#### [ACTIVITY]
Each line that includes "away" must be copied from the records.

#### [PROVIDED RECORDS]
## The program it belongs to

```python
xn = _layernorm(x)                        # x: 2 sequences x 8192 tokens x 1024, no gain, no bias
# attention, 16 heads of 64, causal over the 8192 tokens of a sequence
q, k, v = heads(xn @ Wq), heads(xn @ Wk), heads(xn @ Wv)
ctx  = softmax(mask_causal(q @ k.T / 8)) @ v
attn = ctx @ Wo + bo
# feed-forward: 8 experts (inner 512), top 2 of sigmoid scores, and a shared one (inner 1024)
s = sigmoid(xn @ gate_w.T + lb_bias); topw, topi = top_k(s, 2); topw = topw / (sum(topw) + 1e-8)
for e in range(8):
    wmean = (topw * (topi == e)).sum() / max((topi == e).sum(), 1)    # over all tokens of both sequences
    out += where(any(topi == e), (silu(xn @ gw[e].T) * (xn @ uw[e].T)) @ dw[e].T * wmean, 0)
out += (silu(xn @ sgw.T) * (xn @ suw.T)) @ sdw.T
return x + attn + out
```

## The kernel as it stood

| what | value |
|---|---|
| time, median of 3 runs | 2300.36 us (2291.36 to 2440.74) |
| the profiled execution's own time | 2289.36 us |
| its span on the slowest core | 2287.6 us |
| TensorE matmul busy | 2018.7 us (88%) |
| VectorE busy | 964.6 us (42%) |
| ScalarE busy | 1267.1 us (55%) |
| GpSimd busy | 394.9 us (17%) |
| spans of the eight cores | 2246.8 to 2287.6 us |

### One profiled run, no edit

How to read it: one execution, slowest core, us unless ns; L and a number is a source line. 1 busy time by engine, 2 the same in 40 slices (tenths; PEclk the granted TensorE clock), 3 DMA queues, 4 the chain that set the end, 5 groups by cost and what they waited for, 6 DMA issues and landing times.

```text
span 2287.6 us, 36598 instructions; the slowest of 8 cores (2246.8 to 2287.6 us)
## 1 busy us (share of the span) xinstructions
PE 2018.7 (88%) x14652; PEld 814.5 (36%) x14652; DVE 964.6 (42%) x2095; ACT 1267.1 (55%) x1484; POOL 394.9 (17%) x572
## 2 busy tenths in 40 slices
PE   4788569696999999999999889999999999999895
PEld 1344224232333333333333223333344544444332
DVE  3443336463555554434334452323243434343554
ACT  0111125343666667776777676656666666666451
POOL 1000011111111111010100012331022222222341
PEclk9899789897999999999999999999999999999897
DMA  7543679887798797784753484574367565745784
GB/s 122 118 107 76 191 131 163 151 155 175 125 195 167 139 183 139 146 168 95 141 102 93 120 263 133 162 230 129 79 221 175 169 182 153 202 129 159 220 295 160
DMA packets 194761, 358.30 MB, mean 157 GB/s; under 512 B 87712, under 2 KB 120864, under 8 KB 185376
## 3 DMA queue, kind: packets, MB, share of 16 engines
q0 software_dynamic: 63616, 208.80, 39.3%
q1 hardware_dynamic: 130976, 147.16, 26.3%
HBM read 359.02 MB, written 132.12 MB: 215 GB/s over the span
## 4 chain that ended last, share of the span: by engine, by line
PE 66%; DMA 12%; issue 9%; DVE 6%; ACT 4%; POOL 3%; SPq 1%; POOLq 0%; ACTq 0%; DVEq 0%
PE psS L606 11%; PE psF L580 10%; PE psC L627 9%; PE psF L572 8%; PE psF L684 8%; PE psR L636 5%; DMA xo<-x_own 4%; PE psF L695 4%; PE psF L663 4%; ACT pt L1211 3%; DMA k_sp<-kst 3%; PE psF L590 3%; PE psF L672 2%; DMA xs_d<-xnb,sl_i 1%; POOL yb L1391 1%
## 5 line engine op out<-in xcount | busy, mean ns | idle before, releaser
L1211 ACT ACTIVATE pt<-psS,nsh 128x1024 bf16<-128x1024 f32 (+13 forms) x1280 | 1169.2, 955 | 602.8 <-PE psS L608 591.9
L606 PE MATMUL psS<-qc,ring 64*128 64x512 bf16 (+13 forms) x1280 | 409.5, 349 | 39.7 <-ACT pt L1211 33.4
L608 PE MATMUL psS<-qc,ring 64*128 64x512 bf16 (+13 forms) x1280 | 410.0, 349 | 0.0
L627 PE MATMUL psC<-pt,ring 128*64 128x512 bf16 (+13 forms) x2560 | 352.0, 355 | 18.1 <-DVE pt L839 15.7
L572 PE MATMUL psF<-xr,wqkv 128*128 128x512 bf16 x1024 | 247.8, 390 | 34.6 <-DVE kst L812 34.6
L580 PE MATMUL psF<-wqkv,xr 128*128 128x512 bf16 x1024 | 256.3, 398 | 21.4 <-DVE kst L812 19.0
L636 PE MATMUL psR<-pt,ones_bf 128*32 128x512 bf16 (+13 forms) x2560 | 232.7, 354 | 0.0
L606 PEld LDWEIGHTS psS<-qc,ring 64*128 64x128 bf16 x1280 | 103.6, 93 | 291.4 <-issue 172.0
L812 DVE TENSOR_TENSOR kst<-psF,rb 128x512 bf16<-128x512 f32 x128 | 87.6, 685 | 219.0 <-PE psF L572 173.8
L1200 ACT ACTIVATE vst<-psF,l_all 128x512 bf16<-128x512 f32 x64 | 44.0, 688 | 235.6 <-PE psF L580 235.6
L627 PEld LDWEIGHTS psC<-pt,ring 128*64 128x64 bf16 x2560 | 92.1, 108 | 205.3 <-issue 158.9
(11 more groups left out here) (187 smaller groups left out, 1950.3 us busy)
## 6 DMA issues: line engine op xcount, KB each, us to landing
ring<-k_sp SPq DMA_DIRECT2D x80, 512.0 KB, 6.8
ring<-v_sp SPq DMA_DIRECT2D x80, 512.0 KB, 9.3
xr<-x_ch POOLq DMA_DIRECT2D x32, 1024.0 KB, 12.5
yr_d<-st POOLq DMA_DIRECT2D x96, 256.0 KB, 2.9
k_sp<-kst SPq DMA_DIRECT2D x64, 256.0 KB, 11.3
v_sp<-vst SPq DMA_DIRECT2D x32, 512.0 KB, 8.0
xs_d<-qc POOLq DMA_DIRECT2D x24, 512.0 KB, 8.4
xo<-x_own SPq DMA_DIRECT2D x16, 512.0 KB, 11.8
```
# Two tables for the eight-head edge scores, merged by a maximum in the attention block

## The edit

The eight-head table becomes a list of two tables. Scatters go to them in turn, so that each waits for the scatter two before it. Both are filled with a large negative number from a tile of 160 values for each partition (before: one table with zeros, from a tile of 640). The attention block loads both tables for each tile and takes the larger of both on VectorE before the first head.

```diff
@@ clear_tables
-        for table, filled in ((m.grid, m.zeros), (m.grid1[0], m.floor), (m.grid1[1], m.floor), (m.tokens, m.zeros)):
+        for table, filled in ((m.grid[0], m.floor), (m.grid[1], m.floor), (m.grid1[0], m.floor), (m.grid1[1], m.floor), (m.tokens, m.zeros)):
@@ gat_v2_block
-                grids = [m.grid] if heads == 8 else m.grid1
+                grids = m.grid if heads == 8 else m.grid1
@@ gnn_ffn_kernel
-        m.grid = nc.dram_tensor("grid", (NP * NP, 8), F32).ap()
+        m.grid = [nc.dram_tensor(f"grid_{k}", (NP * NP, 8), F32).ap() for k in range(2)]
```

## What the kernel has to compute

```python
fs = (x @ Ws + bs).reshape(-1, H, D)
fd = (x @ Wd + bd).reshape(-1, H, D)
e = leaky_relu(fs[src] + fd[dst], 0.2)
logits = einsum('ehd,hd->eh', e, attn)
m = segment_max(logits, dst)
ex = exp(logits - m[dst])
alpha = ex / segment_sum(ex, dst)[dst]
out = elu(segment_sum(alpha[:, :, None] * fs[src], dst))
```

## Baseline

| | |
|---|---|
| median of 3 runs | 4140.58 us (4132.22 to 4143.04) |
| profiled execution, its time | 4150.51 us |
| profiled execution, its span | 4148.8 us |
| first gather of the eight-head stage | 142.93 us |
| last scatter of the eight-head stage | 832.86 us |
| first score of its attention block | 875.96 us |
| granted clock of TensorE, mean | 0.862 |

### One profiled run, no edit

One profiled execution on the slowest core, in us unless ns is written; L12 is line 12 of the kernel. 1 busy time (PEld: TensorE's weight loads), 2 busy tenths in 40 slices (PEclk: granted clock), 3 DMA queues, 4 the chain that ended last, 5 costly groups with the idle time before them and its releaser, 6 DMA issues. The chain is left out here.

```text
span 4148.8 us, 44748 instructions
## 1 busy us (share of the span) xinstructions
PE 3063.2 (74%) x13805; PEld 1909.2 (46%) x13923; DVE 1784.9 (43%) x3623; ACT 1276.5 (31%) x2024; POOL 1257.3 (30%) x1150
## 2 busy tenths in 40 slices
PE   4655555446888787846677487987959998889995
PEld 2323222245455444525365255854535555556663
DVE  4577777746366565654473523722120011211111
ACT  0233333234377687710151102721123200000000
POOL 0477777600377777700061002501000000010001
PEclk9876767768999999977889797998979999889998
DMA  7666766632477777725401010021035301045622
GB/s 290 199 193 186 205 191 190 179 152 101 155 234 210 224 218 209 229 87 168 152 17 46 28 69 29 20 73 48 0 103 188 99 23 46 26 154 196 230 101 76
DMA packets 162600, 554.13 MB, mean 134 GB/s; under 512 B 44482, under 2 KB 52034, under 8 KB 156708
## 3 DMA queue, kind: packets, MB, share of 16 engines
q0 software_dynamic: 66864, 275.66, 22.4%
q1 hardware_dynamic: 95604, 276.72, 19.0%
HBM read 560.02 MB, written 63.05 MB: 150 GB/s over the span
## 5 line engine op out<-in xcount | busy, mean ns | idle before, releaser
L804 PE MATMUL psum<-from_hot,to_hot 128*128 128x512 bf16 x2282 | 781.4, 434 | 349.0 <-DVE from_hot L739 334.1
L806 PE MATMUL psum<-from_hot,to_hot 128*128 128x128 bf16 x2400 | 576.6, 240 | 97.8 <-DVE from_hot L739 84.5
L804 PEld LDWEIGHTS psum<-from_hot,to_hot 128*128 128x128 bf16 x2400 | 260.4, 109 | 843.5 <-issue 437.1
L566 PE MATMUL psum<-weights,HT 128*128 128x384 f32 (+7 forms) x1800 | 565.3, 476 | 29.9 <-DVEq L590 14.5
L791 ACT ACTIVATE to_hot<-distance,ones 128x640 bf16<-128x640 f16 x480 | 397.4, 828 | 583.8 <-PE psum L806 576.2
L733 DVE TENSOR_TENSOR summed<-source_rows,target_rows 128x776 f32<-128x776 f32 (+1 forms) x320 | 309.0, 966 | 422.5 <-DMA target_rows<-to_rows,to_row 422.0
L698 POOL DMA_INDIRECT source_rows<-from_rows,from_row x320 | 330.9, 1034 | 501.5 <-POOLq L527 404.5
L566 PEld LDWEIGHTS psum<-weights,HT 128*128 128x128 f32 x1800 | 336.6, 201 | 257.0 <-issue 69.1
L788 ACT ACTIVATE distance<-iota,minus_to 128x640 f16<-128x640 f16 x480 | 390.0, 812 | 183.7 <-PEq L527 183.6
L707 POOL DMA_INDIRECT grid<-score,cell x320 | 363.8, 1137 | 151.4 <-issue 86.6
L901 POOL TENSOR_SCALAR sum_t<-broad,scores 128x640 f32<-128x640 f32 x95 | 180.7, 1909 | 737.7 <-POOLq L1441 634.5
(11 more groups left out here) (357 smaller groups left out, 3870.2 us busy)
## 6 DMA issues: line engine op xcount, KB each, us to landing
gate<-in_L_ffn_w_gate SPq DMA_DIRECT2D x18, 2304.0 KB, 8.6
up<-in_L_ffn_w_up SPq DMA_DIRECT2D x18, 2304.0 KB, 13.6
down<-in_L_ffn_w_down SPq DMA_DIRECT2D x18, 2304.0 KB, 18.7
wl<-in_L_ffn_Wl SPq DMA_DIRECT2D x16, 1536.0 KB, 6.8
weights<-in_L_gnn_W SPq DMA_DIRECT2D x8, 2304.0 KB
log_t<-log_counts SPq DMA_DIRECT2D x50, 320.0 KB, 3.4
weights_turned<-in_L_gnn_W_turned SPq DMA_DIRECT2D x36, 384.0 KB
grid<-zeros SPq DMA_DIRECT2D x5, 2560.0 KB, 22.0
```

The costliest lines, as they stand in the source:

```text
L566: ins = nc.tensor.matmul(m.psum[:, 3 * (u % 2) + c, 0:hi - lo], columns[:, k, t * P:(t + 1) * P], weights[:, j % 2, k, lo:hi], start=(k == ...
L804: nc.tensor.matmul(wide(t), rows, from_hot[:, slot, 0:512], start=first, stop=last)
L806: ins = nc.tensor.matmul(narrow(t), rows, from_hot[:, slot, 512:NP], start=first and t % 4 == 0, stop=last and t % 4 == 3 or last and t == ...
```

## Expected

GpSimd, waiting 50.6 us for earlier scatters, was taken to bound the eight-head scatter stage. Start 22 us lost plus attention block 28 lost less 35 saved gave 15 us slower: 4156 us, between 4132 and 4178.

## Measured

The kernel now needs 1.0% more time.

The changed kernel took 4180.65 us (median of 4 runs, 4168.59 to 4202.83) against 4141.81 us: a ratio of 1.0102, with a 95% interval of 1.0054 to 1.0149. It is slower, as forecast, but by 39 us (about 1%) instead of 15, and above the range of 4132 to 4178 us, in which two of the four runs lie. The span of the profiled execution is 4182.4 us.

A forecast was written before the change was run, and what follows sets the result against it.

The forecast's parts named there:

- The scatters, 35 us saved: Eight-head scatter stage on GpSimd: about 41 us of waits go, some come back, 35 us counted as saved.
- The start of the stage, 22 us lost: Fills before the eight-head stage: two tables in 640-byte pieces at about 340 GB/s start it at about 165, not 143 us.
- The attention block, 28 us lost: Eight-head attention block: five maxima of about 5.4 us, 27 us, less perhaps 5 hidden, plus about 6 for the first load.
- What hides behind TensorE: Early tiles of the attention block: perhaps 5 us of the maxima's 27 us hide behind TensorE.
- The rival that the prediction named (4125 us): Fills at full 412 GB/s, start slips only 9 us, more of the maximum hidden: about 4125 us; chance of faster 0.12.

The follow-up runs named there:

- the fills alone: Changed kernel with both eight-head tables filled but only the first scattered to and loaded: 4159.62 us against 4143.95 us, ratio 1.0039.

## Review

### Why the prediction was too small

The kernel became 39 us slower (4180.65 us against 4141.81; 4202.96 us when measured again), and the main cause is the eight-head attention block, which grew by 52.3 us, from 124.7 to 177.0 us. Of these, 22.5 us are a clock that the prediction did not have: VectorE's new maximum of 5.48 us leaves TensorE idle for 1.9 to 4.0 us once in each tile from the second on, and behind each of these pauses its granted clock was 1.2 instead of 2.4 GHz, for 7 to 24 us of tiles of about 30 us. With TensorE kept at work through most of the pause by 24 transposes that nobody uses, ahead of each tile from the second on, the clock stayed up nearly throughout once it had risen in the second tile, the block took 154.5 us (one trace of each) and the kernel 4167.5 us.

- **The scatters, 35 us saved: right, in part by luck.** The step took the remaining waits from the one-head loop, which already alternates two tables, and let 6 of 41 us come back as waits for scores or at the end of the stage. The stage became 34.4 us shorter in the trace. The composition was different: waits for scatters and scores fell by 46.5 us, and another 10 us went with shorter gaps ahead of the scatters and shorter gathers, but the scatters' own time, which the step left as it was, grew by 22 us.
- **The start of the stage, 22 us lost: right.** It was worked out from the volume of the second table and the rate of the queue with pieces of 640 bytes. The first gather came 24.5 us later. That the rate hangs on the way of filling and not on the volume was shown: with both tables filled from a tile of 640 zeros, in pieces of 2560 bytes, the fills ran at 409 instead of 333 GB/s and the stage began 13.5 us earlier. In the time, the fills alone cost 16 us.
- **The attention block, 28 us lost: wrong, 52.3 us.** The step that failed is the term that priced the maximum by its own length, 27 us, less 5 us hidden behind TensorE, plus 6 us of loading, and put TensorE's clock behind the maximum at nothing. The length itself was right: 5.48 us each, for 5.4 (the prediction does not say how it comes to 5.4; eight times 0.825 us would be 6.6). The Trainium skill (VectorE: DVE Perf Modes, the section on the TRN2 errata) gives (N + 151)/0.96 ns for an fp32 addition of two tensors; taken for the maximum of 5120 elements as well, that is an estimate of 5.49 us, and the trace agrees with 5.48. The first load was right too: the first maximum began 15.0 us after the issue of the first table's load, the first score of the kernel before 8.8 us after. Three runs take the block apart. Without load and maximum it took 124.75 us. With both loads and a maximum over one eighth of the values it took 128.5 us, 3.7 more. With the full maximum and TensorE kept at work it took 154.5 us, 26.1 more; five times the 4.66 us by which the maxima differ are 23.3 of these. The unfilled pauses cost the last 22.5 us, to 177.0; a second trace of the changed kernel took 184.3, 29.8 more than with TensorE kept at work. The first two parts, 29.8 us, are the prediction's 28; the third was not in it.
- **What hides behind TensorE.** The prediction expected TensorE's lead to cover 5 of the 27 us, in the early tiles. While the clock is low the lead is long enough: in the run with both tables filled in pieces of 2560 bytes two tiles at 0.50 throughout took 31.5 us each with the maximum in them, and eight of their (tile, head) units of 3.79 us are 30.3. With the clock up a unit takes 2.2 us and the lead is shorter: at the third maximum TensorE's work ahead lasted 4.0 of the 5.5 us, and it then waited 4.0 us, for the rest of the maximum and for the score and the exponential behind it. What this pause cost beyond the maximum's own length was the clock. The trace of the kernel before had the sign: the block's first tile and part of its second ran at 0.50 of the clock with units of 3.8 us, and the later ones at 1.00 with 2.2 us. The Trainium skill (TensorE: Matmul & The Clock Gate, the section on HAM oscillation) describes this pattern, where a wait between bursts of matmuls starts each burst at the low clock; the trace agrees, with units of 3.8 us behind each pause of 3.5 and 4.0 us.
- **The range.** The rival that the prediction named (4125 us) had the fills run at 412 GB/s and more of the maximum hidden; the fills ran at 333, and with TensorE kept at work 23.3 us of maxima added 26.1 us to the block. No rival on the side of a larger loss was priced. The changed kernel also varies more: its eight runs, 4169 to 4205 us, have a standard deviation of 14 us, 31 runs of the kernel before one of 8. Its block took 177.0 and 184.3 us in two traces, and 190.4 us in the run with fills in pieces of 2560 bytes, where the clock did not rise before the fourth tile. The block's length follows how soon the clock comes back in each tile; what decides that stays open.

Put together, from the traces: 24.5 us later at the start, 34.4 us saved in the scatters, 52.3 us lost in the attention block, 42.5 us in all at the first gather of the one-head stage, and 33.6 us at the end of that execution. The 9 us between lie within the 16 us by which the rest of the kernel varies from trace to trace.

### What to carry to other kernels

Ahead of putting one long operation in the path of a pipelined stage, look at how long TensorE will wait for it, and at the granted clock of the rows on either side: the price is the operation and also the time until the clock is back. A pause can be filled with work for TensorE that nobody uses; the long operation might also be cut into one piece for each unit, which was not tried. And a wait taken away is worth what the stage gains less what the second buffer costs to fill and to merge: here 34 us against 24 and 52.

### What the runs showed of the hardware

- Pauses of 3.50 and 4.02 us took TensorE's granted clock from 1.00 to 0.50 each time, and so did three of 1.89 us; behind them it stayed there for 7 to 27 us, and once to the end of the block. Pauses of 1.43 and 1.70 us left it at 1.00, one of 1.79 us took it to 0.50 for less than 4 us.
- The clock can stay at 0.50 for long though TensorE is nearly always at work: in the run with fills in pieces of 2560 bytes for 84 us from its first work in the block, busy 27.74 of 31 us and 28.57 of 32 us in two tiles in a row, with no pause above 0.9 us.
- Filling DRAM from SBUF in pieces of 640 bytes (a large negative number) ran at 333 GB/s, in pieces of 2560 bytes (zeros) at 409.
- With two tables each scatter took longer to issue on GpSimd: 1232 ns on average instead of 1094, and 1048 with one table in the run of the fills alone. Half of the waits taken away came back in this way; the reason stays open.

#### [RESULT FOR THIS TASK]
Ahead of putting one long operation in the path of a pipelined stage, look at how long TensorE will wait for it, and at the granted clock of the rows on either side: the price is the operation and also the time until the clock is back. A pause can be filled with work for TensorE that nobody uses; the long operation might also be cut into one piece for each unit, which was not tried. And a wait taken away is worth what the stage gains less what the second buffer costs to fill and to merge: here 34 us against 24 and 52.
- With two tables each scatter took longer to issue on GpSimd: 1232 ns on average instead of 1094, and 1048 with one table in the run of the fills alone. Half of the waits taken away came back in this way; the reason stays open.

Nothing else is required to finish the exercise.